In the short term, SG Cowen's Nadeau gives the sales edge to Zevalin because of its head start and because it's slightly easier to give to patients, since it emits no potentially harmful gamma radiation. Also, dosing does not have to be calculated based on the drug's biodistribution. On the other hand, such precise dosimetry (Zevalin dosing depends just on body weight) will be attractive to some oncologists. Ultimately "it's going to depend on personal biases," says Cheson. "They're both very active, very important drugs [and] the toxicities do not appear to be...meaningfully different." It's possible, because of the longer path length of Zevalin's beta emissions, that Zevalin will prove more effective against larger tumors while Bexxar will be a better choice for smaller tumors, although no evidence yet exists for any clinical difference. "The marketplace will determine what happens in the end," says Cheson.

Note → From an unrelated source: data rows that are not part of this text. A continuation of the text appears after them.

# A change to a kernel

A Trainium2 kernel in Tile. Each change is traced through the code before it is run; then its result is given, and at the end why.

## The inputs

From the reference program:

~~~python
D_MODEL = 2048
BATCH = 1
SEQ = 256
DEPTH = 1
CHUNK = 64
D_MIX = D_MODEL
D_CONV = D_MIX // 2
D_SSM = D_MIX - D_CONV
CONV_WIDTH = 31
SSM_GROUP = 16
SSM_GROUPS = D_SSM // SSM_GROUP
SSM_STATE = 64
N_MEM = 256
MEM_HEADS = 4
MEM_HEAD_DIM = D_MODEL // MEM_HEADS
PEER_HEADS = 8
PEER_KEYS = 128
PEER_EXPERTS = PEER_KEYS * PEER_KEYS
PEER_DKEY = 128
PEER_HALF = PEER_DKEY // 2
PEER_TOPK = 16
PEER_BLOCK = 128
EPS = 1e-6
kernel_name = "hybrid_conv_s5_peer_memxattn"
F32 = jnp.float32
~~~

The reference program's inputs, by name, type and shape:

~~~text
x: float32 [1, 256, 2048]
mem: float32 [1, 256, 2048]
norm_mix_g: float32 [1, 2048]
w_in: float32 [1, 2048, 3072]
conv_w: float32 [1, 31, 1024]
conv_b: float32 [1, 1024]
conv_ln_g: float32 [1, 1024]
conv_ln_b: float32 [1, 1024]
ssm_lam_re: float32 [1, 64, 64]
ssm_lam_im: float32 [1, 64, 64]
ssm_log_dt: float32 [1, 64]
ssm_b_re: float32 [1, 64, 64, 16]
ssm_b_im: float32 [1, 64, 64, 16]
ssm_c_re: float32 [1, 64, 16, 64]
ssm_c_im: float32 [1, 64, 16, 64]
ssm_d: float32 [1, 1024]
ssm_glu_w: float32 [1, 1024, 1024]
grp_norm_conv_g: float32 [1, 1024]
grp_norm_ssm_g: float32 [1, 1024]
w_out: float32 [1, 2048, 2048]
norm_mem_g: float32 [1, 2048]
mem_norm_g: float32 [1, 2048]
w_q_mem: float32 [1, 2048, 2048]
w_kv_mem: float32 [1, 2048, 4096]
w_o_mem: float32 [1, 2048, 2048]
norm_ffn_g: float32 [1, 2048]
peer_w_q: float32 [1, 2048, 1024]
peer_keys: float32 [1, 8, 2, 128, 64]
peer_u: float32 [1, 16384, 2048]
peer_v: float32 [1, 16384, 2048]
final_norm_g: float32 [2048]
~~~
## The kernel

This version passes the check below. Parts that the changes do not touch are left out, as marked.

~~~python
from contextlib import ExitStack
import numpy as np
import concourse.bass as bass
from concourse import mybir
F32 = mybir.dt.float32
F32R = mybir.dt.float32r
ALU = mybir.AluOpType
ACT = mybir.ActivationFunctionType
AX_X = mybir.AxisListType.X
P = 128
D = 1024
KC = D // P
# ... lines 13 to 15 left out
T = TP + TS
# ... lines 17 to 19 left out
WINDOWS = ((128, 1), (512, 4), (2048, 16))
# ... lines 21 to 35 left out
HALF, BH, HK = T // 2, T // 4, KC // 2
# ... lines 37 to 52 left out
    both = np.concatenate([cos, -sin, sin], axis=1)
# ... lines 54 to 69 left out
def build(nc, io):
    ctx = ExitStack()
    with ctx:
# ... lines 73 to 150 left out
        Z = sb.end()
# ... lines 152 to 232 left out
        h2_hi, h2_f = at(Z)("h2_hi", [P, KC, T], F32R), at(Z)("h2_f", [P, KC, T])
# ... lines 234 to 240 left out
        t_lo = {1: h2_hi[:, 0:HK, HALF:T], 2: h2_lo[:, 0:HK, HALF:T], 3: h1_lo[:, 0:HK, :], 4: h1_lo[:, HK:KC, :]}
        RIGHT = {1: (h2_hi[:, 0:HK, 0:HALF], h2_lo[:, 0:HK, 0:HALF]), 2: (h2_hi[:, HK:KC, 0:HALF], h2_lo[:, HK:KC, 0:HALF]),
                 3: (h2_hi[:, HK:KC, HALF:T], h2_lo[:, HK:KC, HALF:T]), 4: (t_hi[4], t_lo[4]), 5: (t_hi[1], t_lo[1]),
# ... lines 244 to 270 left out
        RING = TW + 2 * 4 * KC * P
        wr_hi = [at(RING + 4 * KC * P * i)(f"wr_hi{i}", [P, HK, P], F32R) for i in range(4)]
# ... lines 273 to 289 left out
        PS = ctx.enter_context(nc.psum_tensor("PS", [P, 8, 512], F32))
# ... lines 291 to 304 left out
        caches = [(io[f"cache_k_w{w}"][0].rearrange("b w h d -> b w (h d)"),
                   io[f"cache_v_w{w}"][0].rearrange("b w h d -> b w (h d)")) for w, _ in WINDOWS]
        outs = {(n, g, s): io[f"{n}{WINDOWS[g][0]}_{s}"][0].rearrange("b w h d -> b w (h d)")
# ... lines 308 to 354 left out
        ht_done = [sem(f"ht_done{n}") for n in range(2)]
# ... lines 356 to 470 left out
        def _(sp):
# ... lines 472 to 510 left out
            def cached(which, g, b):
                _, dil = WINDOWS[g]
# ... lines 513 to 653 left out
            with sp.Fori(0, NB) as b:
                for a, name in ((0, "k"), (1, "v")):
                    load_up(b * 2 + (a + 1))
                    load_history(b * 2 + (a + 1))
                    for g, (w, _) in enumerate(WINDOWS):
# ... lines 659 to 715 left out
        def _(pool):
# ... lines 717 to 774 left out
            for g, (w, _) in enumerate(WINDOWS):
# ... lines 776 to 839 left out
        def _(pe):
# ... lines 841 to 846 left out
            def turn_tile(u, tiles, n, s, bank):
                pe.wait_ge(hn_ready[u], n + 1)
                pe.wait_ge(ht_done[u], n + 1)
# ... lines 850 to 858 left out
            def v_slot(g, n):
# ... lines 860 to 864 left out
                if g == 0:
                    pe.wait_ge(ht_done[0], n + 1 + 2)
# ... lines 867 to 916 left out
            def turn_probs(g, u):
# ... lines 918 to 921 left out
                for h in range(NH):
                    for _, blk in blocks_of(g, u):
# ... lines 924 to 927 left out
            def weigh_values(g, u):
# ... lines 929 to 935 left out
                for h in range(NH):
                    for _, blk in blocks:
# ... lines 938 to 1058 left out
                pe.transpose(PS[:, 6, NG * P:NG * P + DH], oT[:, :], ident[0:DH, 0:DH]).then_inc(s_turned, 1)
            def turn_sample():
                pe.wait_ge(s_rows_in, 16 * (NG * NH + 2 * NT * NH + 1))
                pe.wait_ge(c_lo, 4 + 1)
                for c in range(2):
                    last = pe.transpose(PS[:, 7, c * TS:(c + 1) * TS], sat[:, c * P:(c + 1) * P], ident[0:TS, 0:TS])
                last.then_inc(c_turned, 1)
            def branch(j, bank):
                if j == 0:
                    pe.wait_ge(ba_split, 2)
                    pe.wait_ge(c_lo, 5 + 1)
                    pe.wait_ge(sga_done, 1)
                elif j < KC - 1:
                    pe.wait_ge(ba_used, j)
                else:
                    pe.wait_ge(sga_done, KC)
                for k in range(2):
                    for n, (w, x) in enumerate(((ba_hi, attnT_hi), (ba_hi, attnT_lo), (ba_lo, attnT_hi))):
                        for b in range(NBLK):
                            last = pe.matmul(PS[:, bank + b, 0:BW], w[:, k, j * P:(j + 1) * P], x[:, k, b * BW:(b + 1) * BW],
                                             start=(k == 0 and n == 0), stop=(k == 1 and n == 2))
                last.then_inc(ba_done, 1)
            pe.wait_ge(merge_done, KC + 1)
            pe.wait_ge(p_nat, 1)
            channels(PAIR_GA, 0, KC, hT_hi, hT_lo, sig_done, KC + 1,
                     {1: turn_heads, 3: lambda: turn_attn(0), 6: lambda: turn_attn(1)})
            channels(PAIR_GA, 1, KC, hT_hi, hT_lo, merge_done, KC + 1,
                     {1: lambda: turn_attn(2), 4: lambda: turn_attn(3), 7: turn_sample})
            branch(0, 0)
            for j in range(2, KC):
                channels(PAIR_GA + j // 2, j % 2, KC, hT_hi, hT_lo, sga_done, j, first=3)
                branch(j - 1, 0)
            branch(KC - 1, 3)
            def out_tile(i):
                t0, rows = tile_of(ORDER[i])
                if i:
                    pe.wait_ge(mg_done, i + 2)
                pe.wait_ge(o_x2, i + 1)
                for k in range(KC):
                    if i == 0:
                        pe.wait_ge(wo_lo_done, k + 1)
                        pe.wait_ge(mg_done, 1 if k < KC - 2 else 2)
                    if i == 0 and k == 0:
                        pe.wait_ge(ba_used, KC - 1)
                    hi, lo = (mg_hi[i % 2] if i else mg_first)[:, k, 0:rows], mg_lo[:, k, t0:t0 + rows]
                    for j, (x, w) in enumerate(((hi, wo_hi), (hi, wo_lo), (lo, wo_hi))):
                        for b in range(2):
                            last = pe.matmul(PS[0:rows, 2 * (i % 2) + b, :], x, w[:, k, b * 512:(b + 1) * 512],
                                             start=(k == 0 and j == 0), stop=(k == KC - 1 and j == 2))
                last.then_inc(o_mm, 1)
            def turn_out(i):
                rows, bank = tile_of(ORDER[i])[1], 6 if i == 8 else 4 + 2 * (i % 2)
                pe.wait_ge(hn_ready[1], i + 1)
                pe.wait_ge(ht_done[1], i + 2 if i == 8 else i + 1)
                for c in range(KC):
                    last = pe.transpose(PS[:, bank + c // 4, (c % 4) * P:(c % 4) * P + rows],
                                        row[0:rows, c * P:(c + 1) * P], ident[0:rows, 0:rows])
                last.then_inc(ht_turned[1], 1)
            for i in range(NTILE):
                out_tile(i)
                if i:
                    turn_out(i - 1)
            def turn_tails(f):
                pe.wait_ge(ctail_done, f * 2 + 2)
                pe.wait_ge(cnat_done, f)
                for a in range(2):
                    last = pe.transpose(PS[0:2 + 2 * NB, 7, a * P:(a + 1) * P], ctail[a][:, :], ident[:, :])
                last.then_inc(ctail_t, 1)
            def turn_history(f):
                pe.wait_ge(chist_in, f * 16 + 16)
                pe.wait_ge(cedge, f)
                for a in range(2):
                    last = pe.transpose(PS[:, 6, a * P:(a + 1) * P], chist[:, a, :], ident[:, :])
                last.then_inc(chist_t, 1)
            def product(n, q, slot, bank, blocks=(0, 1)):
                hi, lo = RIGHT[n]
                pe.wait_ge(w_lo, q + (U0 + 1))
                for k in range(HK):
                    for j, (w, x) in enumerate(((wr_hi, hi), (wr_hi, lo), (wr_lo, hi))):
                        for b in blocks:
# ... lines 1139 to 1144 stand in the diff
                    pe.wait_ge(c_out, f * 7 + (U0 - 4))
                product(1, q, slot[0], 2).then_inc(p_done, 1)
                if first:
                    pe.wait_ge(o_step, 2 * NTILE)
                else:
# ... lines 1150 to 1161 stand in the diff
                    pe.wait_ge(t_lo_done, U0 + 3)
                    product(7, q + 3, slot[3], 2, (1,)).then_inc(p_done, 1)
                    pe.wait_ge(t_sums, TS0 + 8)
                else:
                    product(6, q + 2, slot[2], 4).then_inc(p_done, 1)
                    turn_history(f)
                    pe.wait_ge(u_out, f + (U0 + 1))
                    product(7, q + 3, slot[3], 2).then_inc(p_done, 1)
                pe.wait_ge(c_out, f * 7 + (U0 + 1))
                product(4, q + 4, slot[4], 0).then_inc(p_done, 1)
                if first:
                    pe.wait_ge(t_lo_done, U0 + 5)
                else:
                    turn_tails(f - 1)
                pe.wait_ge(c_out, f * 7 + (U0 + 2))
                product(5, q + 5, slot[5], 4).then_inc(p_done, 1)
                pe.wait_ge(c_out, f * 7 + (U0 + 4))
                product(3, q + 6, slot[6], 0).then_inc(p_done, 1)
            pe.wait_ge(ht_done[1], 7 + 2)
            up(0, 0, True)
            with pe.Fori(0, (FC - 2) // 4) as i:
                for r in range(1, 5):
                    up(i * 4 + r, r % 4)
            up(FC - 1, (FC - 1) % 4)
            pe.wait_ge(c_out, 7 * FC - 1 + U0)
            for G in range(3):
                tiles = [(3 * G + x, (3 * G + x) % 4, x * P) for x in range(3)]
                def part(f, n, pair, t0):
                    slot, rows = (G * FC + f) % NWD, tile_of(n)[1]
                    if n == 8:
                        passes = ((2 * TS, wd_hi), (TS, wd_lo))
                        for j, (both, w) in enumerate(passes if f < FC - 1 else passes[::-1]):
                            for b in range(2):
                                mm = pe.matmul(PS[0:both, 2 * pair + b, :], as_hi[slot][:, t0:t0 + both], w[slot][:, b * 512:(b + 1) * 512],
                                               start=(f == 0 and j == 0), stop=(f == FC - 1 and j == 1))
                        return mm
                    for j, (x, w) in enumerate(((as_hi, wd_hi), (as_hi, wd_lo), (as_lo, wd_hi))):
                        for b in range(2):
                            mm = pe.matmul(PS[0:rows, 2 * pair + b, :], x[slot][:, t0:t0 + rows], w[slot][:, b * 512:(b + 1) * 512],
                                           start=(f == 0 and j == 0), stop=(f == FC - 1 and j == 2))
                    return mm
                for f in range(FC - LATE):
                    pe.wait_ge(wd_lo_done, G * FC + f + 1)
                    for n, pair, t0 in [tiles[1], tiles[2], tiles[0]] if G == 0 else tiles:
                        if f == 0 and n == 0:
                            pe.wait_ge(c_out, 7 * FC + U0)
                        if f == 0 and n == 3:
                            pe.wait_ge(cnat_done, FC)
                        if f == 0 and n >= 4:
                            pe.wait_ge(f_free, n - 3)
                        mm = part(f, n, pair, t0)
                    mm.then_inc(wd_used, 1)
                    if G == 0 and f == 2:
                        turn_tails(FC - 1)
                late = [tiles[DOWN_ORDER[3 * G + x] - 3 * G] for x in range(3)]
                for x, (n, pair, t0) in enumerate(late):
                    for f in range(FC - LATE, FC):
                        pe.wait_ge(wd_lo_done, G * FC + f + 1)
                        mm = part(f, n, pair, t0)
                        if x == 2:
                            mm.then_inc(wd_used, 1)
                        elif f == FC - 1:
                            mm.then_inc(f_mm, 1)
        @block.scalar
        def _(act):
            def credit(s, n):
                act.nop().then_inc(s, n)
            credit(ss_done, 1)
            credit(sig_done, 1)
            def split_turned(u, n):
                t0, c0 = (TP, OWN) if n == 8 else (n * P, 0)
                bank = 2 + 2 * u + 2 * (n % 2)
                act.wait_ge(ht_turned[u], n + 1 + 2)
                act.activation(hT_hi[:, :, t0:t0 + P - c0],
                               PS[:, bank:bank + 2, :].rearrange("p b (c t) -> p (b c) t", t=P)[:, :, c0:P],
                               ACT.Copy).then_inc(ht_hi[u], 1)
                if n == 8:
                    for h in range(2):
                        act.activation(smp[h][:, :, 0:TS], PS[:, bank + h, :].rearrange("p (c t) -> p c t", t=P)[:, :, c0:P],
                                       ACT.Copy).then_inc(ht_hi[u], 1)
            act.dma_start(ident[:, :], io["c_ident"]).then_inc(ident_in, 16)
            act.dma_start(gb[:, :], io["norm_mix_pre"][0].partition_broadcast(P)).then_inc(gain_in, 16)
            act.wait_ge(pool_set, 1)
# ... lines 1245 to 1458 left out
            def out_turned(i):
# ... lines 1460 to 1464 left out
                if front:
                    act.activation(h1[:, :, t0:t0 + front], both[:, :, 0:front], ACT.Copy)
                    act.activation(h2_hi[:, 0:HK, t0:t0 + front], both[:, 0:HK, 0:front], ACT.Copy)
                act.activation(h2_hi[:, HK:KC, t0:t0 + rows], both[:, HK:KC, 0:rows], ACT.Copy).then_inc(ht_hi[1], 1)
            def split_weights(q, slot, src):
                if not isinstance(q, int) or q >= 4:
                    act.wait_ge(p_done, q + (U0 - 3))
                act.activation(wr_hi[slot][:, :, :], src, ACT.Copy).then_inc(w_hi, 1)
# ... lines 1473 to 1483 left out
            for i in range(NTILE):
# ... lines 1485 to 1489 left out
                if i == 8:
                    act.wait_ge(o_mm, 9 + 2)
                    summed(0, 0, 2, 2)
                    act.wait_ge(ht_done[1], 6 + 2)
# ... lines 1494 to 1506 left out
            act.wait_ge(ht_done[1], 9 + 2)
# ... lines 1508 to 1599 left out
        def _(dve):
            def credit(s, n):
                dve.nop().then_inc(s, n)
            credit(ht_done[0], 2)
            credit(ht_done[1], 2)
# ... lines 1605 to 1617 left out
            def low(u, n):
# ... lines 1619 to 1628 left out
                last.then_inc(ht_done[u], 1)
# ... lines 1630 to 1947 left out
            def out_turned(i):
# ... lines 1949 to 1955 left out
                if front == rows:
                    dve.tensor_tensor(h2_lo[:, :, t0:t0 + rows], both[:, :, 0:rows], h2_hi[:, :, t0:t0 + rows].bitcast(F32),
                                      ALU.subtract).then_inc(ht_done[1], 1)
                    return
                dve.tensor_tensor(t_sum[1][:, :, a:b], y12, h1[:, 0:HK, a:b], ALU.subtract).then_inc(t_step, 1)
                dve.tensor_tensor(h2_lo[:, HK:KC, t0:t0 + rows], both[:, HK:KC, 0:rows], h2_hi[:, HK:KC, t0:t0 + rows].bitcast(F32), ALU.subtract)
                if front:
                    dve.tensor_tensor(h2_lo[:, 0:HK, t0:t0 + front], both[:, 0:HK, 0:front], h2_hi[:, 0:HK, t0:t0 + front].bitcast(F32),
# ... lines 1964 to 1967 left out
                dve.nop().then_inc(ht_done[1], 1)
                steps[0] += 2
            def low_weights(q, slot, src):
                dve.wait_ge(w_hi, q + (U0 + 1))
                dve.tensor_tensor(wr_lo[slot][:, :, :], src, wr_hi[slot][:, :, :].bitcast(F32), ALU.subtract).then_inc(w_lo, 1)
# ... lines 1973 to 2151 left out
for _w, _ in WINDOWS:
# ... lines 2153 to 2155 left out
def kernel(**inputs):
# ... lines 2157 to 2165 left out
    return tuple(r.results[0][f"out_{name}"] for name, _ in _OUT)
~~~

Competing products might be an additional factor: several other anti-lymphoma antibodies are in the pipeline. Immunomedics (Morris Plains, NJ), in collaboration with Amgen (Thousand Oaks, CA), for instance, has an anti-CD22 antibody in phase III trials for lymphoma, with Immunomedics' yttrium-labeled version in phase I/II. IDEC is finishing a phase I lymphoma trial of its anti-CD80 antibody, while Human Genome Sciences (Rockville, MD) is about to begin clinical trials of its iodine- and yttrium-labeled antibody against the LymphoRad receptor. And Genmab (Copenhagen, Denmark) has a second-generation anti-CD20 Mab in advanced preclinical development. Lymphoma is relatively easy to target with antibodies because it's highly vascular, allowing easy antibody penetration, and because B cells have antigens that allow fairly specific tumor targeting. IDEC and Corixa must seize their opportunity while they can.